Stored entries:
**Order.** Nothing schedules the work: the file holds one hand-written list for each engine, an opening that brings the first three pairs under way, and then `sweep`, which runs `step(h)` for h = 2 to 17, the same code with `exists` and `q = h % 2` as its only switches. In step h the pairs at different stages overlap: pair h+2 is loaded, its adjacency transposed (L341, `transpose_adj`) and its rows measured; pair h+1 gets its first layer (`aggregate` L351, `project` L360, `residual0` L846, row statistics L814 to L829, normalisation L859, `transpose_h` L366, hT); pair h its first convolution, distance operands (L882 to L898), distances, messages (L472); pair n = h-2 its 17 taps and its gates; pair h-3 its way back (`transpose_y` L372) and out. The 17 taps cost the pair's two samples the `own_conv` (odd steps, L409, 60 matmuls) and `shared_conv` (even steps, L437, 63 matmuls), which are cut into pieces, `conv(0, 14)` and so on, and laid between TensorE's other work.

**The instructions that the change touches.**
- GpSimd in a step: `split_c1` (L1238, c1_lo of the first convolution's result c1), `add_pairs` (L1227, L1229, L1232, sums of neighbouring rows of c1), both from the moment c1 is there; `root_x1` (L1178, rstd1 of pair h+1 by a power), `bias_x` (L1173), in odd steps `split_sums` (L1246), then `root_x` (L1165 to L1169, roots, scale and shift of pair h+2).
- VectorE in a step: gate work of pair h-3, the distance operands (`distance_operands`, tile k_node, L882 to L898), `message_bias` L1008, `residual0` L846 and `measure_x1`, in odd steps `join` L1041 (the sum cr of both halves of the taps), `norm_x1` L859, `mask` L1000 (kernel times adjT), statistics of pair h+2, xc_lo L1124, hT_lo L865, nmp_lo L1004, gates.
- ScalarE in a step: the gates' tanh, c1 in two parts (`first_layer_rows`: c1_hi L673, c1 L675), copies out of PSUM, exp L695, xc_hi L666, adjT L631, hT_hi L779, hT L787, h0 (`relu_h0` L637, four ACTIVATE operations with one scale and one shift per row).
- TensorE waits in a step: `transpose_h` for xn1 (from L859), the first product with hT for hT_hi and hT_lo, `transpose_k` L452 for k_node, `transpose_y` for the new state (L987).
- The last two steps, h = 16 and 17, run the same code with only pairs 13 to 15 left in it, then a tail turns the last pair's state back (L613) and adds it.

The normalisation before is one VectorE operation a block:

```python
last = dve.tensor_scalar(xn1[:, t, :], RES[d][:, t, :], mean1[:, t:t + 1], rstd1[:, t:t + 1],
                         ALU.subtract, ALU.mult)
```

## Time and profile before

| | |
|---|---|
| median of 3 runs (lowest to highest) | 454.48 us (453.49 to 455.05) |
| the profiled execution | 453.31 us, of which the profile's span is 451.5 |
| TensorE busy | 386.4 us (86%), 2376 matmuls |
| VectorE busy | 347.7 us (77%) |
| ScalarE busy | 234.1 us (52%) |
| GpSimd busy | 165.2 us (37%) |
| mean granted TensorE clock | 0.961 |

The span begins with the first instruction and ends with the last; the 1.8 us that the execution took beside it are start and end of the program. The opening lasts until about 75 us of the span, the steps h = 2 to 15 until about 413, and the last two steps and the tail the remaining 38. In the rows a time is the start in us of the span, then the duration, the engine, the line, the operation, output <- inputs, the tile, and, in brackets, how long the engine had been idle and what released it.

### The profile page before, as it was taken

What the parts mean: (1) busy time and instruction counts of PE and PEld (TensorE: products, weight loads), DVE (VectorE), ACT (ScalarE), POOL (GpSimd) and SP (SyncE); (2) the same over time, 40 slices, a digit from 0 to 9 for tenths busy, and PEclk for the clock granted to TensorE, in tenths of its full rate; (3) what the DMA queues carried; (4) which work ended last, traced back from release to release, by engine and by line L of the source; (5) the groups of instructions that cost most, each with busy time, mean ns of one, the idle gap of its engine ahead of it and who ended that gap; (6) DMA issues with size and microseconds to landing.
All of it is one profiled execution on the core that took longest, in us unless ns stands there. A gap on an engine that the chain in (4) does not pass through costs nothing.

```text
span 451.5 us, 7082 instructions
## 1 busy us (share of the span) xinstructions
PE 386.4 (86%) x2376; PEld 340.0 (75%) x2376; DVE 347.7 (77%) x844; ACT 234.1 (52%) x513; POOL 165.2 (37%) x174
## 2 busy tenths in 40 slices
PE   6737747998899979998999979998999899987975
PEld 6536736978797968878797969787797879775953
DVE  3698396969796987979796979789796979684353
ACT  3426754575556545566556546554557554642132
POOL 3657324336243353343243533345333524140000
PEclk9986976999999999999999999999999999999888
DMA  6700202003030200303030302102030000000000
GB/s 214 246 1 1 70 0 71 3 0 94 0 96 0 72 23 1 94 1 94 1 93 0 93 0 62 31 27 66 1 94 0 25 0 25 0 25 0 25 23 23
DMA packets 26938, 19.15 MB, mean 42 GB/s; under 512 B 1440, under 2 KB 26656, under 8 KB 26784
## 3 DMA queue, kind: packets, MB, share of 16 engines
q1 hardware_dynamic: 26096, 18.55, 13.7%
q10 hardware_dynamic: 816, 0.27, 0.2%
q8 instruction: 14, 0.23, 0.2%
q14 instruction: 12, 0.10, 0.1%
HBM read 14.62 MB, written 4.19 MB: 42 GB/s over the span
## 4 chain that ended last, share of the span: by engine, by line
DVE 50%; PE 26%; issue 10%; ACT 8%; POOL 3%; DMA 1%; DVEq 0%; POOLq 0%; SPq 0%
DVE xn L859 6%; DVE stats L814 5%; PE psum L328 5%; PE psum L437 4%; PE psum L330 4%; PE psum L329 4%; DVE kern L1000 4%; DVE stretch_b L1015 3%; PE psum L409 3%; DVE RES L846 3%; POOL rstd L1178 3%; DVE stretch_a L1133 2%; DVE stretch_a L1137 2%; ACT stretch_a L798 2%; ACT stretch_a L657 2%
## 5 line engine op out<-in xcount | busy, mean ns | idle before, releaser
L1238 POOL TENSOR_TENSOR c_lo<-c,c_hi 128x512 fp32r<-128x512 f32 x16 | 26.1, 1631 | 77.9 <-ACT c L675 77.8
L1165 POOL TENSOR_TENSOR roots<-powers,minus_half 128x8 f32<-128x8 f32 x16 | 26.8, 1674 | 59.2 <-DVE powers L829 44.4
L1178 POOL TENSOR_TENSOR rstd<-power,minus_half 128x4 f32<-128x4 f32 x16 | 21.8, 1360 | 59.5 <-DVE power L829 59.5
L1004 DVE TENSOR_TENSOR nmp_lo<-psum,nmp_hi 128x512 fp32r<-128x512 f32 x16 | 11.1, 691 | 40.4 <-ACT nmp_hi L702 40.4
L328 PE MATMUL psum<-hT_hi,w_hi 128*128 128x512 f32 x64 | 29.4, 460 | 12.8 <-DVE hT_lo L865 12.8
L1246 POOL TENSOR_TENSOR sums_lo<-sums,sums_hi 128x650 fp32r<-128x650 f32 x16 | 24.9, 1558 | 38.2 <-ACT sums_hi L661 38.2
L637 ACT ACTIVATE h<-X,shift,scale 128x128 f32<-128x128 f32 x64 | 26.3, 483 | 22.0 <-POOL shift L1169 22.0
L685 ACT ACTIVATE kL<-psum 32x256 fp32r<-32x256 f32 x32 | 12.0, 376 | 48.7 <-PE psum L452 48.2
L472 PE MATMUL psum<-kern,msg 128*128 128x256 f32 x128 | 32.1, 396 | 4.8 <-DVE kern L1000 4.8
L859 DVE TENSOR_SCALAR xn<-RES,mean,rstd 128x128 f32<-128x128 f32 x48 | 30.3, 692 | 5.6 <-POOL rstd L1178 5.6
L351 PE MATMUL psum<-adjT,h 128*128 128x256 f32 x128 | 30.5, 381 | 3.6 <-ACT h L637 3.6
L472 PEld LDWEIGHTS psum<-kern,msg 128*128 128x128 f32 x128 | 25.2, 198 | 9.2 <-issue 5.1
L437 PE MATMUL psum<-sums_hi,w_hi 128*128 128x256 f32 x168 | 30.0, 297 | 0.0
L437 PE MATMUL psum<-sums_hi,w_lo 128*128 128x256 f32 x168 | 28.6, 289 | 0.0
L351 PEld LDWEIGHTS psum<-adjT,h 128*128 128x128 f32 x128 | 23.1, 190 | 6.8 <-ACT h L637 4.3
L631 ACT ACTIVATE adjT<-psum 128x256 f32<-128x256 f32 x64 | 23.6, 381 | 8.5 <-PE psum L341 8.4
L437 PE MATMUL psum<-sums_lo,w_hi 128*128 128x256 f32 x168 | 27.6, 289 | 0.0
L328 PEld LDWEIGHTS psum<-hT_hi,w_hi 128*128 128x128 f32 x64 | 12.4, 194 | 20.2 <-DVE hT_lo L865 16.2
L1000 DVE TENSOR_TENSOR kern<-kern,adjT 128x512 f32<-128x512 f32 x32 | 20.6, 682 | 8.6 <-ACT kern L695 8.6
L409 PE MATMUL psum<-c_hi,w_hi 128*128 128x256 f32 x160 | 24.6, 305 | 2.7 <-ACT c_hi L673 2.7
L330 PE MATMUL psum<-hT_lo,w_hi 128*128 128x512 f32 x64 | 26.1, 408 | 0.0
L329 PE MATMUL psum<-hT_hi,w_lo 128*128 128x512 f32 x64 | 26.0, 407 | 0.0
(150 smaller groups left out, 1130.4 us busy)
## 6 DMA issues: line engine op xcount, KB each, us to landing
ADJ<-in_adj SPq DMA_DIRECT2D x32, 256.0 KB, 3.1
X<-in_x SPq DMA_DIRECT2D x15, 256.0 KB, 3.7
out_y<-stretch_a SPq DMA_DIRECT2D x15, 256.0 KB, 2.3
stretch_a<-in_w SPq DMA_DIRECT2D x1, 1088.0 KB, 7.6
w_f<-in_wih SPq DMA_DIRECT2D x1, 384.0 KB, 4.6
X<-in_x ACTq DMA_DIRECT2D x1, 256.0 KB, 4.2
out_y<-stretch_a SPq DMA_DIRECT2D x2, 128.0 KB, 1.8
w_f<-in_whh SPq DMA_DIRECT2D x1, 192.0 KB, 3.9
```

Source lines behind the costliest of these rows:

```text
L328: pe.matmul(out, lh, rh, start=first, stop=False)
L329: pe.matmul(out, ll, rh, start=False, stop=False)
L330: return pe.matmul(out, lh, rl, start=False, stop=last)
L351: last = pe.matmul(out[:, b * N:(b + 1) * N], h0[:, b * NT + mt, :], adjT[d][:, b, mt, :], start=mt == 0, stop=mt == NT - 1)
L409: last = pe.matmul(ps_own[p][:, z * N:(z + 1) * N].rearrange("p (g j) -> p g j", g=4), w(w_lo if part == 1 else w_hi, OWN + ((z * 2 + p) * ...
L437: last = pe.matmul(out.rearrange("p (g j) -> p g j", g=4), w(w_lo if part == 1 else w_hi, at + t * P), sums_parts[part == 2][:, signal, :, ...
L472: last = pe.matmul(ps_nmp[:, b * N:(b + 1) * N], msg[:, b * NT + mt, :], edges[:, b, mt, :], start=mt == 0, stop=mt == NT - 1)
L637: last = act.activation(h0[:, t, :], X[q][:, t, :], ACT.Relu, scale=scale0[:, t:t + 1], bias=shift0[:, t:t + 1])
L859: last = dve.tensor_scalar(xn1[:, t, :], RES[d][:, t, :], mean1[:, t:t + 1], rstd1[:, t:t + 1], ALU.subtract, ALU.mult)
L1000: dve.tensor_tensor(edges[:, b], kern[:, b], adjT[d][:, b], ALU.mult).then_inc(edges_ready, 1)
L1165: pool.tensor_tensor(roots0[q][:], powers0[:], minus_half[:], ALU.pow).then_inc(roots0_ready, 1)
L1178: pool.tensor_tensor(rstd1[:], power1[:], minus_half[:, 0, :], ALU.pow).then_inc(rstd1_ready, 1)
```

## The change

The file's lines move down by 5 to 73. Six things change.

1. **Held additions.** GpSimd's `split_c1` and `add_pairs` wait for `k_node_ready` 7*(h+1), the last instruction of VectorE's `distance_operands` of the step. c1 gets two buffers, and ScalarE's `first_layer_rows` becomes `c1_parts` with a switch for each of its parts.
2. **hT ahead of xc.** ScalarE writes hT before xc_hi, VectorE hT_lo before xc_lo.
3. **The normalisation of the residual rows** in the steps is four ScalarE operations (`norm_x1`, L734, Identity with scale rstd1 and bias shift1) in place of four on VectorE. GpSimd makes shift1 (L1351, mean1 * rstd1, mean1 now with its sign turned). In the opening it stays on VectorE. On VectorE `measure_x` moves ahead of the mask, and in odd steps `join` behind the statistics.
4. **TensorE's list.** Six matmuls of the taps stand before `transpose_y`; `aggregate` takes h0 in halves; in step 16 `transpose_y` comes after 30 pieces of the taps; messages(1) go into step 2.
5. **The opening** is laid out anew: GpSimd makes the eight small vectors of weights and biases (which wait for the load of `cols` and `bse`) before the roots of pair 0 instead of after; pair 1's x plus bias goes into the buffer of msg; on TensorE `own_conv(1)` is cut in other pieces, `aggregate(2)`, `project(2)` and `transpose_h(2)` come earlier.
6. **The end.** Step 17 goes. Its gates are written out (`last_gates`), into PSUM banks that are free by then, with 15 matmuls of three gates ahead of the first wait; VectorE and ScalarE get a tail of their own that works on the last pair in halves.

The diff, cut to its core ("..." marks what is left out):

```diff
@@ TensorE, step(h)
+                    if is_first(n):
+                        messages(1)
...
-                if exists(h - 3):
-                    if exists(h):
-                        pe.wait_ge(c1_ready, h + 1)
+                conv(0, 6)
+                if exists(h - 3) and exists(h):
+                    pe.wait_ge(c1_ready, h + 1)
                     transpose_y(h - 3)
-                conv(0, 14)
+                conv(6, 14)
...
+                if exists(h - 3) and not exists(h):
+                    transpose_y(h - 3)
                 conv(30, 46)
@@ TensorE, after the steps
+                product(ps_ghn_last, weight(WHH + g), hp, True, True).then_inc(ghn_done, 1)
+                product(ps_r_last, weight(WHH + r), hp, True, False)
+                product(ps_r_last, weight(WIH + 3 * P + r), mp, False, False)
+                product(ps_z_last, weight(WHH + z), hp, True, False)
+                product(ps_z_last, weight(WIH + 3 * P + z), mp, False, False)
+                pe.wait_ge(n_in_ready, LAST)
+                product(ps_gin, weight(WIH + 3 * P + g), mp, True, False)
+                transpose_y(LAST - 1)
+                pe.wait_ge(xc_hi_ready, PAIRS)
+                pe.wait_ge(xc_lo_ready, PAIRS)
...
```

> [Work order] Go through the entries above and copy each line holding the string "lines".

> [Solved problem]
Source lines behind the costliest of these rows:
The file's lines move down by 5 to 73. Six things change.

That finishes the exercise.